Slaughterhouse cases
ruled that a citizen’s “privileges and immunities,” as protected by the Constitution’s Fourteenth Amendment against the states, were limited to those spelled out in the Constitution and did not include many rights given by the individual states.
Southern Democrats
Southern Democrats were mostly White men living in the South who believed in Jacksonian democracy. In the 19th century, they defended slavery in the United States, and promoted its expansion into the Western United States against the Free Soil opposition in the Northern United States.
Southern secession
When a state attempts to secede from, or leave, the nation it was once a part of.
Special Field Order 15
Military orders issued by General Sherman on January 16, 1865, that confiscated land along the Atlantic Coast in South Carolina, Georgia, and Florida to be settled by freed slaves and blacks.
Transcontinental Railroad
a continuous rail line constructed between Omaha, Nebraska and San Francisco Bay, California.

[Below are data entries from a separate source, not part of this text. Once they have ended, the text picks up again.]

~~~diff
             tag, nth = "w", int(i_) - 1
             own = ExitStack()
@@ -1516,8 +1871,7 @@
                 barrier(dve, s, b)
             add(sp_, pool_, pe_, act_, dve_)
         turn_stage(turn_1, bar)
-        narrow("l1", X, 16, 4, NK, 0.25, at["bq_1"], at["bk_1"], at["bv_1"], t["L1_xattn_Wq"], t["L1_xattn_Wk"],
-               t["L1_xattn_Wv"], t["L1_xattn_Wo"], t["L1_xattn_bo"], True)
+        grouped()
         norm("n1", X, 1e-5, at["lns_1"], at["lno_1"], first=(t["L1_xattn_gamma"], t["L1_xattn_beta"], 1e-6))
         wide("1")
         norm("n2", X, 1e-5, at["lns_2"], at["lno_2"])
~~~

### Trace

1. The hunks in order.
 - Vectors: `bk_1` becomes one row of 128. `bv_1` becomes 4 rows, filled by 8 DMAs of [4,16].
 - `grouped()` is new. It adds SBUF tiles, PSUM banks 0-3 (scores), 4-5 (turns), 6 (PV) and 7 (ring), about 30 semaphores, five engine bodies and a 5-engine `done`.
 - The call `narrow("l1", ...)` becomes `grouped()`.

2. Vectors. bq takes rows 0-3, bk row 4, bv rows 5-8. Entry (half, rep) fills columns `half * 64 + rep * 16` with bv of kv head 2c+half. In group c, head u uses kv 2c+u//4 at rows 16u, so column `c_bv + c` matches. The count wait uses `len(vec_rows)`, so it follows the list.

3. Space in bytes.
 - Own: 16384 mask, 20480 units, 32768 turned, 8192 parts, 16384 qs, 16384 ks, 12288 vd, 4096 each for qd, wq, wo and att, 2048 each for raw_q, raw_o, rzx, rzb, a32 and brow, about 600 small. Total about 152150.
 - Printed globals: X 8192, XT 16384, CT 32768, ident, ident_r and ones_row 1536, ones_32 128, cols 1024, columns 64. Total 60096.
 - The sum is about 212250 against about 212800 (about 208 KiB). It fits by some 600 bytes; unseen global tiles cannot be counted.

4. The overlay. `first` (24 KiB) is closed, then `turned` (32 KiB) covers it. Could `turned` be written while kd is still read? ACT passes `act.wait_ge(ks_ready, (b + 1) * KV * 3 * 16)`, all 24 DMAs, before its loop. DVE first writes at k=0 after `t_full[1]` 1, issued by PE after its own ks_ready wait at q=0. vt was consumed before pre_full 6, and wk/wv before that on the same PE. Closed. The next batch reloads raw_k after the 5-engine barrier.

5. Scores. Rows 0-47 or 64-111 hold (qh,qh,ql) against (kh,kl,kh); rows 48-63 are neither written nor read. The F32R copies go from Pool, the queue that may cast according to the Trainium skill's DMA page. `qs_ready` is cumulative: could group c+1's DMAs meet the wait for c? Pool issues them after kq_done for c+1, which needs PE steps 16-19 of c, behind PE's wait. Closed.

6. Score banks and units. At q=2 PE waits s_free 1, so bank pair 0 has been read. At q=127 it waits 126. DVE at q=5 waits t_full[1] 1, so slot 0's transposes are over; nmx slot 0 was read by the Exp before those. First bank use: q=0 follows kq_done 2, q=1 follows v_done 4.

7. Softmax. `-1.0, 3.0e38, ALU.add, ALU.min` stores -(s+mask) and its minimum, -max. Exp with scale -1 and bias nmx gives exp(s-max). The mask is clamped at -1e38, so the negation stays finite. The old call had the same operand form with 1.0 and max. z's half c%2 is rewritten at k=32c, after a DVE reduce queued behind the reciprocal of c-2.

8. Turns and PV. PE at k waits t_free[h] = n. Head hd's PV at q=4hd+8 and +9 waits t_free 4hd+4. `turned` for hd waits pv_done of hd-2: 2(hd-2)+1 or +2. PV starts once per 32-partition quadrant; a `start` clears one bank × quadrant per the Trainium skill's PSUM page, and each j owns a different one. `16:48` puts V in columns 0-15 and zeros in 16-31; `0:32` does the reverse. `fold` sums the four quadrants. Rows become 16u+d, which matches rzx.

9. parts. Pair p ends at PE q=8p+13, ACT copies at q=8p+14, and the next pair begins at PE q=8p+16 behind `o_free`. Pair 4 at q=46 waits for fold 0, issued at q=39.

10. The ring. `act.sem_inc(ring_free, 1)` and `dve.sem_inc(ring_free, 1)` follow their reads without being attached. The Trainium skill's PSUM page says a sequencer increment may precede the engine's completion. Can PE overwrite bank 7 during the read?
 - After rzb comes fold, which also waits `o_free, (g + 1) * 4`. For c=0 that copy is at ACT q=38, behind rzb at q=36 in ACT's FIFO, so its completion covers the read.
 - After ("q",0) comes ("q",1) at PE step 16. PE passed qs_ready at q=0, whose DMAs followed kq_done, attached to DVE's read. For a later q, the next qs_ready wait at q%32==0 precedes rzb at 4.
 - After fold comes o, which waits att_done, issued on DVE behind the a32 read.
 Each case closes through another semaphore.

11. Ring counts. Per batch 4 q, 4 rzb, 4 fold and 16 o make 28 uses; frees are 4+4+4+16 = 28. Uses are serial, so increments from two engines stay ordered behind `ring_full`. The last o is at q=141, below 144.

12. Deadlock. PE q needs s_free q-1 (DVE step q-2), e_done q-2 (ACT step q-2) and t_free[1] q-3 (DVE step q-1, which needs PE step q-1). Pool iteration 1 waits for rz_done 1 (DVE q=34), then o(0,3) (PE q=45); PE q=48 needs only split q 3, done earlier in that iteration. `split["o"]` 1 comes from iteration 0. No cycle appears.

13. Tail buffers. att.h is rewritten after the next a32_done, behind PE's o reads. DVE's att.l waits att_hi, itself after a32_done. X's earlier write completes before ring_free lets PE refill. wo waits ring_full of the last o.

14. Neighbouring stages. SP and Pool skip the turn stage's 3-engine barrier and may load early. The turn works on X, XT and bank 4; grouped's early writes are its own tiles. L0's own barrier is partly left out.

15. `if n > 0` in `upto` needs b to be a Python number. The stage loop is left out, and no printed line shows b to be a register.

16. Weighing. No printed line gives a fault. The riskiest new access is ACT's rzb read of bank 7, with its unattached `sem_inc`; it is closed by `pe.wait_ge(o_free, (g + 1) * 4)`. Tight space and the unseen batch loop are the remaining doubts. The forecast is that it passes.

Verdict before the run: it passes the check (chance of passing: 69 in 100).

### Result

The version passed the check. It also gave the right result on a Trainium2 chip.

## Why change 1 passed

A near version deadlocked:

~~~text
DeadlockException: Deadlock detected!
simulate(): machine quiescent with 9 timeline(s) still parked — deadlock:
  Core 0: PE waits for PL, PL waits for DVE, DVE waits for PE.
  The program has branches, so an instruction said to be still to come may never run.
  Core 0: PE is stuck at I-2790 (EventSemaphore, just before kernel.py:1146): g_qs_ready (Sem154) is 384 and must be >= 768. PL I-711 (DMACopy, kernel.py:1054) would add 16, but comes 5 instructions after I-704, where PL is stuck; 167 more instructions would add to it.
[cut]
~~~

Uncle Tom’s Cabin & Harriet Beacher Stowe
An 1852 novel written by Harriet Beecher Stowe documenting the fictional, though realistically inspired, account of a family of slaves in the deep south, criticizing the wickedness of slavery by demonstrating its terrible inhumanity through the eyes of its most common and deeply affected victims.
Underground Railroad
a secret network of antislavery northerners who illegally helped fugitive slaves escape to free states or Canada during the period before the American Civil War.
Union advantages in Civil War
The Union had a larger population (22 million people)
They had a stable federal government.
While the Confederacy had the strongest leaders, the Union had more good. leaders – Ulysses Grant, William Sherman, Philip Sheridan, George Thomas.
US v. Cruikshank
dealt with the prosecution of white supremacist individuals who were charged with violating the civil rights of African Americans during the Colfax Massacre of 1873 in Louisiana
Vagrancy Laws
criminalized many activities, such as vagrancy, that were used to arrest and detain African Americans and force them into involuntary labor.
William Lloyd Garrison and The Liberator
William Lloyd Garrison was an outspoken abolitionist. He published an anti-slavery newspaper called The Liberator. It called for freedom for all slaves immediately
Wilmot Proviso
proposed after the Mexican War that stated that neither slavery no involuntary servitude shall ever exist in any territory gained from Mexico.
Women’s Rights Movement
The main movement of the 20th century would be the suffrage movement, where American women campaigned for their right to vote.
13th Amendment
Constitutional amendment prohibiting all forms of slavery and involuntary servitude.
14th Amendment
granted citizenship to all persons born or naturalized in the United States—including formerly enslaved people—and guaranteed all citizens “equal protection of the laws.”
15th Amendment
prohibited any government in the US from denying a citizen the right to vote based on “race, color, or previous condition of servitude”.